Manik - Meri galtiyon ko itna defend mat karo. No matter how angry or hurt or in pain I am, I have no right to insult you or our relationship. I haven't been able to breathe properly ever since those words came out of my mouth. I feel so ashamed of myself. How could I? How could I say that to you? How dare I say those words to you? Jabse ghar aaya hoon, all I was thinking is how I'm going to lose you. I thought I had pushed away the single most ray of light in my life - you. When everyone started knocking on my door, I heard everyone but I didn't hear your voice and I lost all hope at that time. All this while, I felt so guilty, Nandini. And I have never felt so scared. I realised that I can't live without you. Main tumhare bina kuch bhi nahi hoon. I'm just so completely incomplete without you. And when that occurred to me, I had to come and see you. I decided I would spend my whole life repenting and redeeming myself but I couldn't let you go. And just when I opened the door, there you were right in my arms.

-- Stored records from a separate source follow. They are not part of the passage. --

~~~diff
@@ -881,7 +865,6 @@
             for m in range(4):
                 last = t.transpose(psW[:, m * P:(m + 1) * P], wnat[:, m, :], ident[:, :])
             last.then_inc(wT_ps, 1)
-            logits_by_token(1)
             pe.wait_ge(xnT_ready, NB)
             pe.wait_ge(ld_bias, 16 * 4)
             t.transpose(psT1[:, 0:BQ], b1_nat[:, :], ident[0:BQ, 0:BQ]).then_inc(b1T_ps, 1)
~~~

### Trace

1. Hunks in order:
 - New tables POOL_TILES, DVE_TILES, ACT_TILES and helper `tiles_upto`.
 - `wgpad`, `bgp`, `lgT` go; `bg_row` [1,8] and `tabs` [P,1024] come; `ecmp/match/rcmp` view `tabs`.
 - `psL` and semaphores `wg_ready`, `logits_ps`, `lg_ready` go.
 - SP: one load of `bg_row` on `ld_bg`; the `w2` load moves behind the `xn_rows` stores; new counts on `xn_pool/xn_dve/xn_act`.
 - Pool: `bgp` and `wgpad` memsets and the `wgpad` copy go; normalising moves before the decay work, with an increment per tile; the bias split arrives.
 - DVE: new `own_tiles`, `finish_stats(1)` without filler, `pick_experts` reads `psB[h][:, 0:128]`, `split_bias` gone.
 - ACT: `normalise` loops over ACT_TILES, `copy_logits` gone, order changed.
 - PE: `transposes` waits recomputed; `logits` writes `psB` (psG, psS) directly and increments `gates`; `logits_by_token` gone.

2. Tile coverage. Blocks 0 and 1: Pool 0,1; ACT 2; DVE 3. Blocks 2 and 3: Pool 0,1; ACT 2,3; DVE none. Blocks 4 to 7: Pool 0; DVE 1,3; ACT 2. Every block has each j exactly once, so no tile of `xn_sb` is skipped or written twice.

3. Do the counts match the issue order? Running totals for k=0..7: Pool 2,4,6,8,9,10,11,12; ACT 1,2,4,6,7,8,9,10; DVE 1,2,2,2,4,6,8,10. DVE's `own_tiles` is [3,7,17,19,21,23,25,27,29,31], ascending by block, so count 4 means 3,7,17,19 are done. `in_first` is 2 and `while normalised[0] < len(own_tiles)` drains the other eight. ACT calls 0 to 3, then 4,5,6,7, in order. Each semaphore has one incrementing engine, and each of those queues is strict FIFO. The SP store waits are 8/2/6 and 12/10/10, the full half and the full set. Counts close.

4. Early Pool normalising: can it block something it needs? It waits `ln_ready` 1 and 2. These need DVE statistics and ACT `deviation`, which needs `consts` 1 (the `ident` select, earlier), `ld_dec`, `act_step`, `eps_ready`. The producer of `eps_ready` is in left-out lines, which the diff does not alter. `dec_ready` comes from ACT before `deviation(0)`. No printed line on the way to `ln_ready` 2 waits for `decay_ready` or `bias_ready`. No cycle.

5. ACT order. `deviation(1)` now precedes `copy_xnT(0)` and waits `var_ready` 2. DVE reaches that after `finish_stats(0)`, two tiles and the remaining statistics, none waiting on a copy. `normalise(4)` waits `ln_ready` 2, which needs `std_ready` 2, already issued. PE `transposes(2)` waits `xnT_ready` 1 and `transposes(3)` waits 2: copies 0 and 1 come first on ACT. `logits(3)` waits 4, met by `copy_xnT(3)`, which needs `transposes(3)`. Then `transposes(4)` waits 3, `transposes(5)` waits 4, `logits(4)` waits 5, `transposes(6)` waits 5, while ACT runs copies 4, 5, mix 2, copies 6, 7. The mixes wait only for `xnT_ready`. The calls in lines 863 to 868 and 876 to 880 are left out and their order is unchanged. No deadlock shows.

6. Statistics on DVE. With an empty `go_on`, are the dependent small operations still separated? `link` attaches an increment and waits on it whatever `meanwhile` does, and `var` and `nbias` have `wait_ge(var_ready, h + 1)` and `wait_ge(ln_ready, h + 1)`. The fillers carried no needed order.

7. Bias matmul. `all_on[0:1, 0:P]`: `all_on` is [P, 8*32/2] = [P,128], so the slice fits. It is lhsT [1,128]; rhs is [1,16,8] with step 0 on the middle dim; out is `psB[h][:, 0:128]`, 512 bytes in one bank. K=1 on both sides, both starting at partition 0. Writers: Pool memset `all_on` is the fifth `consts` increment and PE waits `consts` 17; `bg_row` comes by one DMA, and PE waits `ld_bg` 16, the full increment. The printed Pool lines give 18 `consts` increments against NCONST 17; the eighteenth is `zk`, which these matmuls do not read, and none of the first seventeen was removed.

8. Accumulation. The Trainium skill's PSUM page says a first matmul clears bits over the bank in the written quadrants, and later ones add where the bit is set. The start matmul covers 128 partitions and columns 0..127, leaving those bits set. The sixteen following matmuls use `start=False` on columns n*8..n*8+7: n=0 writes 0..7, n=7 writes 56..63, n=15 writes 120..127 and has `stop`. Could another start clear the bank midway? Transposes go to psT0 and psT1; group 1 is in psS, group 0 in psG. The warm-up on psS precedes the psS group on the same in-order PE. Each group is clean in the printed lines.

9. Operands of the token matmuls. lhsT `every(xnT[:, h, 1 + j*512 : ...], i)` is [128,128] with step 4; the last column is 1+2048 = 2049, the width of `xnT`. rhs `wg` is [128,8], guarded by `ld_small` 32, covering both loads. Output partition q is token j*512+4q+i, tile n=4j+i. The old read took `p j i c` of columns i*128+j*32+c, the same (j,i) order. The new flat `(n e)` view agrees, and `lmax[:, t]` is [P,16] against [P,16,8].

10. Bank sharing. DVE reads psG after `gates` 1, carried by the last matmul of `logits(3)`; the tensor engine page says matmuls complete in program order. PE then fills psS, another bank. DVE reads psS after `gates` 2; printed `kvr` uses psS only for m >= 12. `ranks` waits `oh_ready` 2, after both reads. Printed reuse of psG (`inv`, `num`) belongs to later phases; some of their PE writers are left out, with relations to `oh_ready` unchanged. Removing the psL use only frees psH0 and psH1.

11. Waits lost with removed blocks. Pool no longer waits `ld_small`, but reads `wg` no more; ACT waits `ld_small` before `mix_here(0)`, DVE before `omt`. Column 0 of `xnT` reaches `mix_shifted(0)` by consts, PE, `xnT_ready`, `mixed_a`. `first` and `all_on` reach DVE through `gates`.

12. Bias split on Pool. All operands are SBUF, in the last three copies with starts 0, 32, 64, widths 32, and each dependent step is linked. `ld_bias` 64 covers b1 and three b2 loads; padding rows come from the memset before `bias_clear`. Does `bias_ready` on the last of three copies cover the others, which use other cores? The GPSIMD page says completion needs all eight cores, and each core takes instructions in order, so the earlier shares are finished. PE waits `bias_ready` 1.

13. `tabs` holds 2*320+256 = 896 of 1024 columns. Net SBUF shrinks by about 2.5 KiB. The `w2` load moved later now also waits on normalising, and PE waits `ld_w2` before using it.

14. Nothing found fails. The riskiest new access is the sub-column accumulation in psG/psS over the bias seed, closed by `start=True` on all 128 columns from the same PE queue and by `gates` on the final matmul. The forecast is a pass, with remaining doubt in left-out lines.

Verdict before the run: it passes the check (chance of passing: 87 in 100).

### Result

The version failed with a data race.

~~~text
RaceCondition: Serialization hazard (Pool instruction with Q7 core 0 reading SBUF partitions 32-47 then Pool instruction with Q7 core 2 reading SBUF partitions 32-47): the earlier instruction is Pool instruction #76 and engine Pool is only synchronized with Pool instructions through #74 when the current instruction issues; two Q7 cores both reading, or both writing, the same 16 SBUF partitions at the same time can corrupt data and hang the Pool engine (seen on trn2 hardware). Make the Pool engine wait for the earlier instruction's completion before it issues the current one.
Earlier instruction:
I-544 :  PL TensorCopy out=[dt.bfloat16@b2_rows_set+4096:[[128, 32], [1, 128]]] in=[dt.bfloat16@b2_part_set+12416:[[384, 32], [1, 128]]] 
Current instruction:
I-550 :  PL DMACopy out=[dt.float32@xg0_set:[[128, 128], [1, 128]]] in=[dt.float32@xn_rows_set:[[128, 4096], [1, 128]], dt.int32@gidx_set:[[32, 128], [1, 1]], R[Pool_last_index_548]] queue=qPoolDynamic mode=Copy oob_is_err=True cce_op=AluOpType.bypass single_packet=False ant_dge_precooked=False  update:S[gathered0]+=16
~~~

He pulled her closer and kissed her forehead and pulled her into his arms.

Manik - You have no idea how happy and how relieved I was when I saw you.

Nandini heard everything he said and started crying out of happiness. However, Manik misunderstood her tears and immediately broke the hug and wiped her tears immediately.

Manik - Sorry Nandini. I swear I won't ever say anything like that again. And do anything to make it up to you.

Nandini - Anything? Are you sure you'll do anything to make it up to me?